The advisor departures have been well documented. UBS's voluntary attrition rate historically around 7% per year fell below that average at the start of 2025. People were staying, partly out of genuine loyalty, partly out of caution, partly because the non-solicit and retention arrangements embedded in many integration era contracts made moving costly.
The root cause of the US problem: a deliberate decision by Swiss leadership to restructure US advisor compensation, including eliminating certain team grid arrangements and cutting payout rates for advisors producing between $1 million and $3 million. Ermotti was candid about the trade-off: the bank sacrificed net new money for quality of growth and was willing to lose popularity with advisors who were never growing their business.
UBS has since recalibrated for 2026, reversing some grid cuts and introducing what industry sources describe as the highest top-end payout in the wirehouse business for individual advisors producing $20 million or more. Management expects Americas net new assets to turn positive in the second half of 2026.
But the structural tension remains: Swiss banking culture, where relationship managers are salaried employees, clashes fundamentally with the US wirehouse model, where advisors view themselves as revenue-generating entrepreneurs. The next CEO will need to decide whether UBS truly wants to compete for US wallet share at American cost levels, or will accept a permanently lower margin in exchange for global scale.
What this all means for private banking talent
Talent is in motion and the window is open. The combination of Credit Suisse integration, US advisor attrition, and leadership uncertainty has created the most fluid talent market in Swiss and international private banking in a decade. Senior RMs with portable books and strong UHNW relationships have extraordinary leverage right now.

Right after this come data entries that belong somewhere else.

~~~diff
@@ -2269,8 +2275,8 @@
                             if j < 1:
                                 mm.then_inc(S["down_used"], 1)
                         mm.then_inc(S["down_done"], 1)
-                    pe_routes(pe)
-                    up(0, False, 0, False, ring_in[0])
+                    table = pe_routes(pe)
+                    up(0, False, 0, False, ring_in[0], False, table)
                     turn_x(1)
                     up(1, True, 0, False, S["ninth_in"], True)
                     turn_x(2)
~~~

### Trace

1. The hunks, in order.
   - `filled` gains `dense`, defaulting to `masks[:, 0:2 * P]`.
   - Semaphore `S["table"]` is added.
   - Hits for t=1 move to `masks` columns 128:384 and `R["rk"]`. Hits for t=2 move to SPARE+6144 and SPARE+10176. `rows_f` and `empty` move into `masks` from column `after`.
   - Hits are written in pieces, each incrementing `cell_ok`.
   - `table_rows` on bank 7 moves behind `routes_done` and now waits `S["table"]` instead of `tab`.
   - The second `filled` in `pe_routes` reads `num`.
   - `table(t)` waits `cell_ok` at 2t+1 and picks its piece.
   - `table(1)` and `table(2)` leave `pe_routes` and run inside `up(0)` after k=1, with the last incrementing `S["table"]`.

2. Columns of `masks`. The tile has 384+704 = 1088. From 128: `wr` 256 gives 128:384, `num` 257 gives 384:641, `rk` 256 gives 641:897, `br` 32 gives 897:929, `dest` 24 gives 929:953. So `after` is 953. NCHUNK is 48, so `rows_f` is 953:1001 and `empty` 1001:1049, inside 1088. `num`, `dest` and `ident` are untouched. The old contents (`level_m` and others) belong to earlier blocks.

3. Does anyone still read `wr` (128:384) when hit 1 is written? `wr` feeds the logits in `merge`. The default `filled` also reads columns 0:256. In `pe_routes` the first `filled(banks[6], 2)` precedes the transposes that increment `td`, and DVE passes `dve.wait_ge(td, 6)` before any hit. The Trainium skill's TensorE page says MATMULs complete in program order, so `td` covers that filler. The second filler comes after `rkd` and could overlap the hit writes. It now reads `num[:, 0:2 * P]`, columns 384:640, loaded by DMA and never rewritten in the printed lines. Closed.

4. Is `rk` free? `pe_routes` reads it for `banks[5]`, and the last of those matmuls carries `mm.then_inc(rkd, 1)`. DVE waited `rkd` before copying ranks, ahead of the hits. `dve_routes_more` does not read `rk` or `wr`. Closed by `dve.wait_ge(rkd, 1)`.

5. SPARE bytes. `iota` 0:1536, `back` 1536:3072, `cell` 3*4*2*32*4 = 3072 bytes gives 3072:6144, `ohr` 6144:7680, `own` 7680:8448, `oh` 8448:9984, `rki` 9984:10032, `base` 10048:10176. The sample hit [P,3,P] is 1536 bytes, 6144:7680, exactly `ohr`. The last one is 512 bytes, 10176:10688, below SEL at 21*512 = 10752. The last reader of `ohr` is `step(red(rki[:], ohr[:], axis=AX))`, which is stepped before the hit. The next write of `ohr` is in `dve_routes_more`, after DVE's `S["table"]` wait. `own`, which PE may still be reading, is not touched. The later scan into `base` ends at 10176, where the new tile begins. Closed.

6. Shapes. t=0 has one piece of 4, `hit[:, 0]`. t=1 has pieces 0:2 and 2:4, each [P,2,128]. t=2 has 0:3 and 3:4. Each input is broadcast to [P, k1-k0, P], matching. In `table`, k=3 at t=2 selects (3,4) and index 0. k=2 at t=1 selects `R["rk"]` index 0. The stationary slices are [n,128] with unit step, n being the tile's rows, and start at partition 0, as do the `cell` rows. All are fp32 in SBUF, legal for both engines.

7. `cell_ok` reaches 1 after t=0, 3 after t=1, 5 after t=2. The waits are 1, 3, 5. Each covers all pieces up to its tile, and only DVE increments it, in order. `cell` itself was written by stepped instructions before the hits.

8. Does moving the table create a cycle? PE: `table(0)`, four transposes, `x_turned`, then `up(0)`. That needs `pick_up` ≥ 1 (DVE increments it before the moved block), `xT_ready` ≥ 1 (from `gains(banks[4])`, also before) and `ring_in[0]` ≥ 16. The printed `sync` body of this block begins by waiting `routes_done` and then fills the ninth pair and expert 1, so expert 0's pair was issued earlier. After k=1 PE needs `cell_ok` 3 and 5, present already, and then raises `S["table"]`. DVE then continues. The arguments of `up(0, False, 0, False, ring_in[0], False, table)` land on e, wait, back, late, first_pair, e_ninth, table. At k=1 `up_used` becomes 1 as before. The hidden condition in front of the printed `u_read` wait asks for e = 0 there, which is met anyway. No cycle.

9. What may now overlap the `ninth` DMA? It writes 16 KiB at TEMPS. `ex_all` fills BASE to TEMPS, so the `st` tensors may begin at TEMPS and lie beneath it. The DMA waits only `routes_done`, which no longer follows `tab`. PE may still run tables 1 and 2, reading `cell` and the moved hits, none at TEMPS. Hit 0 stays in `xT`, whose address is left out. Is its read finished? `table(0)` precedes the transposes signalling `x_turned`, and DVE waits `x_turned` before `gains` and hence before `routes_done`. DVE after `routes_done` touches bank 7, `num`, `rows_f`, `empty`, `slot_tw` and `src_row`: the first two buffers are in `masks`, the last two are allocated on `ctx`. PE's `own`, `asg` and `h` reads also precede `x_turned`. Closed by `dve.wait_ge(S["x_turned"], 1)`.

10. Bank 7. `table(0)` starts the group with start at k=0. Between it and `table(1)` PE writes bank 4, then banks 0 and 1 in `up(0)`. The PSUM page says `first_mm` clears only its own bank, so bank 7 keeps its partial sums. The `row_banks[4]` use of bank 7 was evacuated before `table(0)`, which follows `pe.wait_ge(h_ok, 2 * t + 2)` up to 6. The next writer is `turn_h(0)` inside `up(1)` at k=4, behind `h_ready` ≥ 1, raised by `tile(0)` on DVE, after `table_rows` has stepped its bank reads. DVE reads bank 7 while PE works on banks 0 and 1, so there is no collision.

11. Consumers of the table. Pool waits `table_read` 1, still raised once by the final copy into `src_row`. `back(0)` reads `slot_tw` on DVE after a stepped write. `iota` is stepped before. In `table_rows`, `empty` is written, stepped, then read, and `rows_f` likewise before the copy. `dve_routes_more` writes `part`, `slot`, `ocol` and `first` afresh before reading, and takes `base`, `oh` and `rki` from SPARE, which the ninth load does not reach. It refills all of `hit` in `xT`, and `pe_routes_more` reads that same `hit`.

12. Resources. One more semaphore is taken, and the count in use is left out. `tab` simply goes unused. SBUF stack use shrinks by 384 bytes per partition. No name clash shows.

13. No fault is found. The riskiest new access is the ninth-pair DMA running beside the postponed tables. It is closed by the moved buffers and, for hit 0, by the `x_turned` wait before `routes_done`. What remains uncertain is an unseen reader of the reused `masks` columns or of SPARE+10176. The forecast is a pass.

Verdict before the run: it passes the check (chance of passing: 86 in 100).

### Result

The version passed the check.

The next CEO's profile will signal strategic direction. If Khan gets the job, expect an aggressive push into Asia-Pacific wealth and UHNW growth. If Karofsky prevails, the Americas business will likely get more investment and patience. If Ivanovic surprises, look for a return to UBS's asset management and institutional roots. Each scenario creates different hiring priorities and different opportunities for candidates.
UBS is simultaneously cutting and recruiting. The bank plans to add roles in India while reducing positions in Switzerland, a global rebalancing that will reshape mid-level operations and compliance functions. Meanwhile, client-facing senior bankers remain protected. If you are a revenue generator with a strong book, you have never been more valuable to UBS or to its competitors looking to recruit you.
Regulatory outcomes will determine compensation budgets. If the capital compromise holds, UBS will have significantly more flexibility to invest in talent and pay competitively. If a harder-line proposal resurfaces, expect belt-tightening that could push more bankers toward boutiques and independent wealth managers.
The bottom line
UBS stands at a genuine inflection point. It has survived what Ermotti himself has called the most complex bank merger in history, doubled its share price, and positioned itself as the undisputed global leader in private wealth. But the next twelve months will determine whether this colossus can transition smoothly to new leadership, complete its technical integration without mishap, resolve its regulatory standoff, and fix its US profitability problem, all at the same time.
For those of us who operate in this ecosystem every day, advising senior bankers on their next move, helping institutions find their future leaders, this is the most consequential period in private banking in a generation. The decisions being made right now at Bahnhofstrasse 45 will ripple through Geneva, Singapore, Dubai, London, and every other financial center for years to come.